We’ve all seen the computer-generated mock-ups of future cities, with autonomous vehicles moving people and goods where they need to go. What doesn’t usually get mentioned, is that some of the essential enabling technology isn’t yet ready. In-vehicle positioning tech is a prime example – and one where u-blox recently undertook ground-breaking research to move things forward.
To have truly autonomous vehicles on our streets – that’s those at the higher end of the Society of Automotive Engineers’ six-level automation scale – vehicles must be able to pinpoint their location to within centimeters, at all times.
Current in-vehicle positioning technology, typically consisting of a global navigation satellite system (GNSS) receiver, plus an inertial measurement unit (IMU) and odometer, can’t get close to this. Even in the most favorable conditions for GNSS reception, you’re looking at between 2m and 5m horizontal CEP without a correction service. And it gets worse in challenging environments, such as urban areas or parking garages.
Today, there’s no single technology capable of delivering the required precision in all locations, meaning that tomorrow’s autonomous vehicles will require a blend of technologies, working together to provide the necessary accuracy, wherever the vehicle is.
Using terrestrial radio technologies for vehicle positioning
Engineers familiar with cellular vehicle-to-everything (C-V2X), IEEE 802.11p V2X and its successor 802.11bd, and ultra-wideband (UWB), will know they can be used for short-range distance measurements. Yet relatively little research has been done when it comes to combining these technologies with GNSS and IMUs to enhance positioning accuracy.
That’s why u-blox set out to evaluate the terrestrial ranging pros and cons of UWB and 802.11p V2X as part of hybrid solutions with GNSS for automotive navigation.
The aims were to establish whether these technologies were feasible for this purpose, and pinpoint where additional R&D needs to happen before this type of navigation system can enter the mainstream.
How terrestrial ranging systems work
To use 802.11p V2X or UWB to support vehicle positioning, you need a network of fixed ground stations, often referred to as ‘roadside units’ or ‘RSUs’. These are at known locations. Vehicles send signals over either V2X or UWB, which are returned by the RSUs. By measuring the signal’s roundtrip time, the vehicle can calculate the distance between itself and the ground station. Do this for at least three RSUs, and provided these are geometrically dispersed in relation to the vehicle, you can determine its position.
What we discovered
Our research enabled us to compare the performance of GNSS+UWB and GNSS+IEEE 802.11p with a conventional GNSS+IMU setup.

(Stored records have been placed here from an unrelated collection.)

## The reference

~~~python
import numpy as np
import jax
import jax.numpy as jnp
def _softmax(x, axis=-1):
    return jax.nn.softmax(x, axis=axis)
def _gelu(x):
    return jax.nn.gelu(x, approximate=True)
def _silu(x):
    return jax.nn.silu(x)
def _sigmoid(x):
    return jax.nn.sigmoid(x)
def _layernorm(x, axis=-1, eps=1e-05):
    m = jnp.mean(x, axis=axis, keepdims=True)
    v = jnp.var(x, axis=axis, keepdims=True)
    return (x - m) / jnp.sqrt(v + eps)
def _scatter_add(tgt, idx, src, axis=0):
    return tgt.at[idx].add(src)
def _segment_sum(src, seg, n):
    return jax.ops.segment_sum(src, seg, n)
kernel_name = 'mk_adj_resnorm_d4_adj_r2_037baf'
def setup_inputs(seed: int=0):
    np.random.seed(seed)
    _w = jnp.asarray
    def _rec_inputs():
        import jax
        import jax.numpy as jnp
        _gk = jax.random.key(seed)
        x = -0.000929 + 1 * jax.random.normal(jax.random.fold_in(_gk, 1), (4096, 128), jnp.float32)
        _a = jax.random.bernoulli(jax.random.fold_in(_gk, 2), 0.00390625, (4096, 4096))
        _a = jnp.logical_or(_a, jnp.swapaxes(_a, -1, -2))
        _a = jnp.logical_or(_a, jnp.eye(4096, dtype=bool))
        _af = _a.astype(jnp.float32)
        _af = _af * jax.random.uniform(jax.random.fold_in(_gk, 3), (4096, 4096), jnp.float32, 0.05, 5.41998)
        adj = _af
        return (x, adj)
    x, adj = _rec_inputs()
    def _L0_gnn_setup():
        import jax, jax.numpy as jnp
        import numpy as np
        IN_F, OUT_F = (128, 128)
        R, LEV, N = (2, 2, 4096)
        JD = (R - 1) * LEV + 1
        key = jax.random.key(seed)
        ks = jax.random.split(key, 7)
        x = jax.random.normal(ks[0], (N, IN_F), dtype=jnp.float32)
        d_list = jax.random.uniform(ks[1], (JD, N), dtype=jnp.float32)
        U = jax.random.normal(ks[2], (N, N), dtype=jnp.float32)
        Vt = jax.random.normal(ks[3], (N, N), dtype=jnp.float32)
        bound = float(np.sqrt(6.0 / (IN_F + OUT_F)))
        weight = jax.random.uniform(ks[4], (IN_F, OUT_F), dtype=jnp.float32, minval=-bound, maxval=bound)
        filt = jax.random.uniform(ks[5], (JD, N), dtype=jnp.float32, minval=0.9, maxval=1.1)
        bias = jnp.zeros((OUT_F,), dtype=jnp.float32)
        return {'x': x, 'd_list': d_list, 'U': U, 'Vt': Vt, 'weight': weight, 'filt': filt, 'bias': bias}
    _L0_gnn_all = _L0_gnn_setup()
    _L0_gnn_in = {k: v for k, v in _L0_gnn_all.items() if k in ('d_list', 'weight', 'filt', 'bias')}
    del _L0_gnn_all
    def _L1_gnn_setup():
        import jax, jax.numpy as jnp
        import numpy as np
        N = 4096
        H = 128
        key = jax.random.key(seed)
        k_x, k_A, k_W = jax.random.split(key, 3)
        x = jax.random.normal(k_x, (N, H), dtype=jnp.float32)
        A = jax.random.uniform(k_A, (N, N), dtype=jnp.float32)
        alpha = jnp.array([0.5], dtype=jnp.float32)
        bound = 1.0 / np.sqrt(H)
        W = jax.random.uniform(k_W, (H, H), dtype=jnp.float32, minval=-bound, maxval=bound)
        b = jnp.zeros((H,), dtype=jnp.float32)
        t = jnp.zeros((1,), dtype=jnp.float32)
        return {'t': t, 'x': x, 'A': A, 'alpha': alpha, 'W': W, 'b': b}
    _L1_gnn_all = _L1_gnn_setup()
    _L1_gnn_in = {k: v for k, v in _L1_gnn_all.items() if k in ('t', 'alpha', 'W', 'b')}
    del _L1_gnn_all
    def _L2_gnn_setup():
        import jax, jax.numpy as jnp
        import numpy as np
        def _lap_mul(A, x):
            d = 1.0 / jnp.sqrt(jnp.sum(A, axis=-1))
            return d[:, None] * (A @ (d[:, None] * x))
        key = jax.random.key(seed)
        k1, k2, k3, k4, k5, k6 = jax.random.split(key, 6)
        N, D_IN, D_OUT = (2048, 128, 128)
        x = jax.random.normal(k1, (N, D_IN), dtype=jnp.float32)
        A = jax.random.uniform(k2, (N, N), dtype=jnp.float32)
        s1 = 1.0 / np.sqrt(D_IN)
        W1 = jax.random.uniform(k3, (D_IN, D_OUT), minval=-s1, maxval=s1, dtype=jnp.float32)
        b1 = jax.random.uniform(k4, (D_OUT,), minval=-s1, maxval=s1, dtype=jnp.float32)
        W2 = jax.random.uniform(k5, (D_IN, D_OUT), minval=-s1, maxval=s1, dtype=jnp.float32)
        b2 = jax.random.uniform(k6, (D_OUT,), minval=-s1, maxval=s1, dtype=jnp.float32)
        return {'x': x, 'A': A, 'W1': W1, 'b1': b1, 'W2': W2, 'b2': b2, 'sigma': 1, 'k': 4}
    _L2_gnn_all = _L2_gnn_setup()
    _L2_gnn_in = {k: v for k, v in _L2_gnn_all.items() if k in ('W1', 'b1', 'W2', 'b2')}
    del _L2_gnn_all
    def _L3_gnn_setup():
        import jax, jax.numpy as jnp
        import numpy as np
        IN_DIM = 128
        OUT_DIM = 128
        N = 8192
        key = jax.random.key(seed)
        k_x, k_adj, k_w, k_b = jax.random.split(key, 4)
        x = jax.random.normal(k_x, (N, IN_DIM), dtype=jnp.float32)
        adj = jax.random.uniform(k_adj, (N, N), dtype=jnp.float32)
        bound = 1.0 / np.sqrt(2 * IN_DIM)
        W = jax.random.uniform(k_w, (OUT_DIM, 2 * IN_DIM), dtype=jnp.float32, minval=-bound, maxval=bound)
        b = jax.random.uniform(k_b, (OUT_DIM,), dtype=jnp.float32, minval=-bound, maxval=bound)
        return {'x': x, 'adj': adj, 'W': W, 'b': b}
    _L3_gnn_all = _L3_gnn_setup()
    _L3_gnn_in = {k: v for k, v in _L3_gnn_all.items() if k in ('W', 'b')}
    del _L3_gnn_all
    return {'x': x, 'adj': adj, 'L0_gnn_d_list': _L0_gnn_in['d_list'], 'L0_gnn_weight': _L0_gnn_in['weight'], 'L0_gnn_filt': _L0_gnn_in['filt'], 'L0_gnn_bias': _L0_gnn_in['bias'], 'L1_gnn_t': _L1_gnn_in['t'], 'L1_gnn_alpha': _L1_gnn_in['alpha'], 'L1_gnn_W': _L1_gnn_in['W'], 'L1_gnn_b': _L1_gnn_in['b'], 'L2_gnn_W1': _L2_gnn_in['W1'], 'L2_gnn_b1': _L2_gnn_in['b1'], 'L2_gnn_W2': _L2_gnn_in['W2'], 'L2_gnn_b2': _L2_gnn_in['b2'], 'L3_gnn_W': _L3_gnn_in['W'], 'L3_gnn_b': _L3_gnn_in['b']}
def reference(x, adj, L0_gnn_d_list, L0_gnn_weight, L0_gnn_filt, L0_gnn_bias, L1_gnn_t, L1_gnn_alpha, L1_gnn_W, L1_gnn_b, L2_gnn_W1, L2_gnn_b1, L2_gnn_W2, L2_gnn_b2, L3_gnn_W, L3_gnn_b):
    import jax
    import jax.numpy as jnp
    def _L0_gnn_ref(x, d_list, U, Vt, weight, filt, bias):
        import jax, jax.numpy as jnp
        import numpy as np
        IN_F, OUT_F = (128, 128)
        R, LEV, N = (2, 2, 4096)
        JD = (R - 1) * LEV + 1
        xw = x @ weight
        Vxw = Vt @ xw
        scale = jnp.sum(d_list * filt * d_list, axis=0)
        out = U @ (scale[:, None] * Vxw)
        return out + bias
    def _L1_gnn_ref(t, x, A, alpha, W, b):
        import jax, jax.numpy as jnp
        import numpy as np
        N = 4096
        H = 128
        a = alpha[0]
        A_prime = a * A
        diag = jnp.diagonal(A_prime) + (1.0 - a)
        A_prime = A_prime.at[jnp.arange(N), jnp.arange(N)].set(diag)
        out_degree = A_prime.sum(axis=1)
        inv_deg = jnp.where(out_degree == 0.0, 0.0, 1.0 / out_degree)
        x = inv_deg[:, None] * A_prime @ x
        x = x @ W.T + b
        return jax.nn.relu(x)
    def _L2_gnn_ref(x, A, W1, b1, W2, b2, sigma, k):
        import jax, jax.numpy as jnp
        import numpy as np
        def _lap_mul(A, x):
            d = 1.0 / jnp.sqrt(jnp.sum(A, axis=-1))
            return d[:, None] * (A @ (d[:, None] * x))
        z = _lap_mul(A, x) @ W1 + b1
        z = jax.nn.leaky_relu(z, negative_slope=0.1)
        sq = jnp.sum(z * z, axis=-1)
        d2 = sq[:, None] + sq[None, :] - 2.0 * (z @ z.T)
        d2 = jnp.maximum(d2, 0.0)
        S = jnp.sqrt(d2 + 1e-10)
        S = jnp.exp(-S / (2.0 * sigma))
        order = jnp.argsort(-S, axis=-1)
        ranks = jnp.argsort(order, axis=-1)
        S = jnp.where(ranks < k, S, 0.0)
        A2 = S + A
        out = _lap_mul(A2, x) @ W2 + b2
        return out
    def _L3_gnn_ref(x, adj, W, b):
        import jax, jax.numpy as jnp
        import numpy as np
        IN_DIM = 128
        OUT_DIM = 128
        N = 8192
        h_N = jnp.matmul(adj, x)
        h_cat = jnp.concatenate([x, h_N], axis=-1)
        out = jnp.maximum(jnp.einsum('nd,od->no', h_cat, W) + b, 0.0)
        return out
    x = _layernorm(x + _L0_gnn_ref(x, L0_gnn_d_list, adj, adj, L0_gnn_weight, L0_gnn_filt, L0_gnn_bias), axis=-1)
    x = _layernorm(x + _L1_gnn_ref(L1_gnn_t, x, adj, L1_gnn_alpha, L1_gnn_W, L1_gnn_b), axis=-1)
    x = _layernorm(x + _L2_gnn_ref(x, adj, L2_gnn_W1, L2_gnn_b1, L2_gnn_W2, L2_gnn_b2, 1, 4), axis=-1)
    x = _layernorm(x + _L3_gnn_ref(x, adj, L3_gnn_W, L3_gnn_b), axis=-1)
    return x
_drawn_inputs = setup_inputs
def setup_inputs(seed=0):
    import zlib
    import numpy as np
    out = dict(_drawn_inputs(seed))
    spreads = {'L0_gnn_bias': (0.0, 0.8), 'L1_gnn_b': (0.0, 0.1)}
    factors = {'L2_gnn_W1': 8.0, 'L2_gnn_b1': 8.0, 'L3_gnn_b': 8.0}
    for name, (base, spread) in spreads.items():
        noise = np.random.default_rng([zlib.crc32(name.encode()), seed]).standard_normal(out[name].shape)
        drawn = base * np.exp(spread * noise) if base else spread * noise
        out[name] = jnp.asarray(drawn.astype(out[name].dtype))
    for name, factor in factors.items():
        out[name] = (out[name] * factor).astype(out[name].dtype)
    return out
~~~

It also demonstrated that it’s possible to build a hybrid filter to process the signals from the UWB, V2X, and GNSS systems, and handle the transition between areas with GNSS only and terrestrial ranging only.

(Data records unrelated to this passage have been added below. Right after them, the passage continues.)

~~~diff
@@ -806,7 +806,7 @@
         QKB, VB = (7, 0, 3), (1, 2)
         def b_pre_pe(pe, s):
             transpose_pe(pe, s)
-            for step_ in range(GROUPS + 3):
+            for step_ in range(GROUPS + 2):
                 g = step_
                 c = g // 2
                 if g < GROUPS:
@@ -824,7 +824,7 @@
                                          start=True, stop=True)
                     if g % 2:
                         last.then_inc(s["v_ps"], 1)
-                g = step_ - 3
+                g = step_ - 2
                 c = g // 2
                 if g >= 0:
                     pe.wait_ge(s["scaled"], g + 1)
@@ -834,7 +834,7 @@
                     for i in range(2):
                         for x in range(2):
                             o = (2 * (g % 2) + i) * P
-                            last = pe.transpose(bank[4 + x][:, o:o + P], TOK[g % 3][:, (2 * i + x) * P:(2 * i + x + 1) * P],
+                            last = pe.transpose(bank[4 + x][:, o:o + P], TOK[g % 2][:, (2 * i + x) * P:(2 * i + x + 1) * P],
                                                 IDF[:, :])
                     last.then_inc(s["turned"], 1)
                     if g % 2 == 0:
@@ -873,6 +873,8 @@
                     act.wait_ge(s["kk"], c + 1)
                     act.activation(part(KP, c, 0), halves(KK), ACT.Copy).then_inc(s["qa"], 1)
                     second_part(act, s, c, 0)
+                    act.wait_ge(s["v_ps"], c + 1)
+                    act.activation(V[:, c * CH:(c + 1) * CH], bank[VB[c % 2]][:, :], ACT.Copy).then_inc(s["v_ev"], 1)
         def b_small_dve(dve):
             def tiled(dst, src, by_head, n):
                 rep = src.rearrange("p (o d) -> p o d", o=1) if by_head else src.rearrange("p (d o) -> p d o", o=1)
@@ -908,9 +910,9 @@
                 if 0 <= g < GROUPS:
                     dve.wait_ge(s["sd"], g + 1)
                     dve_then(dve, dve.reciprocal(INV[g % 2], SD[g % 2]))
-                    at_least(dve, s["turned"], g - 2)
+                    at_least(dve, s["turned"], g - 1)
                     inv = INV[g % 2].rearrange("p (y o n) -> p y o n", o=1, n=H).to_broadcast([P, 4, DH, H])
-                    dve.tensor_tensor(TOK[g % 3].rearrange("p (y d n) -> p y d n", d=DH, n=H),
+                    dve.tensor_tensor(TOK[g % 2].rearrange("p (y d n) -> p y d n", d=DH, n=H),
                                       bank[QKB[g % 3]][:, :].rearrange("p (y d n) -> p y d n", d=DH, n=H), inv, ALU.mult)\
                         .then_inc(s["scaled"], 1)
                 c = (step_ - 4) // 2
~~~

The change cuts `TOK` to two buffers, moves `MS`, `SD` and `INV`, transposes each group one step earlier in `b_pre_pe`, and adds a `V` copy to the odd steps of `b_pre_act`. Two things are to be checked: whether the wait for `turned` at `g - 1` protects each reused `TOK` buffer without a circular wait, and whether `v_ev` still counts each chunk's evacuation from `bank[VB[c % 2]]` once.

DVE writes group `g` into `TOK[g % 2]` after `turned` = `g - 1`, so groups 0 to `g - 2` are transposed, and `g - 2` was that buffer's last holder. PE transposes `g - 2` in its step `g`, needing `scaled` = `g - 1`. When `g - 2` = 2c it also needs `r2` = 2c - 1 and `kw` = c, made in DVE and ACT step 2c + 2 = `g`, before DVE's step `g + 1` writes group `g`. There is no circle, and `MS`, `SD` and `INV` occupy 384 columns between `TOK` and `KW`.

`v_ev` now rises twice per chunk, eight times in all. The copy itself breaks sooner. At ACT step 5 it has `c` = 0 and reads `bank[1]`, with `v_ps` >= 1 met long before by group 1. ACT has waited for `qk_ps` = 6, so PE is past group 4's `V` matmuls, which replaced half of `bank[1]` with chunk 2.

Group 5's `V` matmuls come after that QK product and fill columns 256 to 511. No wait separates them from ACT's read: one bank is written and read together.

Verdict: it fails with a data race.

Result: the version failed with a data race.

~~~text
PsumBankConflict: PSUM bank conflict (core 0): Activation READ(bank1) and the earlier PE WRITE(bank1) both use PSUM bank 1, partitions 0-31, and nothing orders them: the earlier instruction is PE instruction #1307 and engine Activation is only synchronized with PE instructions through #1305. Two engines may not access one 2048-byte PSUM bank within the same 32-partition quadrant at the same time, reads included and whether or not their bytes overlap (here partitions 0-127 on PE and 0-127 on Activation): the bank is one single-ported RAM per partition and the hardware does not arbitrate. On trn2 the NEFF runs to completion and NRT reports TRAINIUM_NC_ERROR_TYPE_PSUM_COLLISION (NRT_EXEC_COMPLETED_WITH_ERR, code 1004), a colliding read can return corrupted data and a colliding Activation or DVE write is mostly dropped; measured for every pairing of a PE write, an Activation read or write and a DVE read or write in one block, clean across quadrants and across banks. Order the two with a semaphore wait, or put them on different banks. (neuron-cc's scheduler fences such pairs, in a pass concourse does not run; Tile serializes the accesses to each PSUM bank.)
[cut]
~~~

GNSS + 802.11p V2X hybrid positioning performance
The hybrid GNSS+IEEE 802.11p V2X solution delivered performance similar to what you can achieve with a traditional GNSS+IMU (DR) setup, using standard positioning.
That’s not to say this technology would add no value to autonomous vehicles. In locations where GNSS reception is absent or severely degraded, IMU performance also drops off, because it needs continuous GNSS reception to remain aligned. In these scenarios, a V2X-based positioning solution could add value for navigation guidance.
For this to happen, the engineering community will need to undertake further research, including into the role the IMU can play in high-accuracy, high-integrity positioning, if the hybrid solution is to deliver both the accuracy and integrity demanded by autonomous vehicles.
GNSS + UWB hybrid positioning performance
The hybrid GNSS+UWB system delivered noticeably better performance, getting close to the levels you can achieve with an RTK-based GNSS augmentation service. Our test setup ran at 0.67 Hz, and achieved precision close to 10cm, though we’d expect production systems to align with the 10 Hz refresh rate typically used in V2X.
Our findings suggest that a 10 Hz UWB ranging system, coupled with a high-accuracy GNSS solution using correction data, could achieve 10cm accuracy in the majority of situations. With GNSS-plus-correction-data already proven to achieve this level of precision on motorways and in open areas, a UWB-based system could complement high-accuracy GNSS where satellite reception is challenging.
The hurdles here are around the limited range of UWB, and current regulatory restrictions around its use outdoors. However, it would be a good fit for micro-navigation in indoor areas, such as parking garages.
These results are tremendously exciting, in that both hybrid solutions we tested show promise for use in autonomous vehicles.
A number of things will need to happen, of course, to turn this potential into production-ready technology. Regulatory changes and widespread deployment of UWB-enabled RSUs, more spectrum and wider channels for V2X, and the incorporation of positioning primitives and signals into V2X standards, are just some of the areas where development is needed.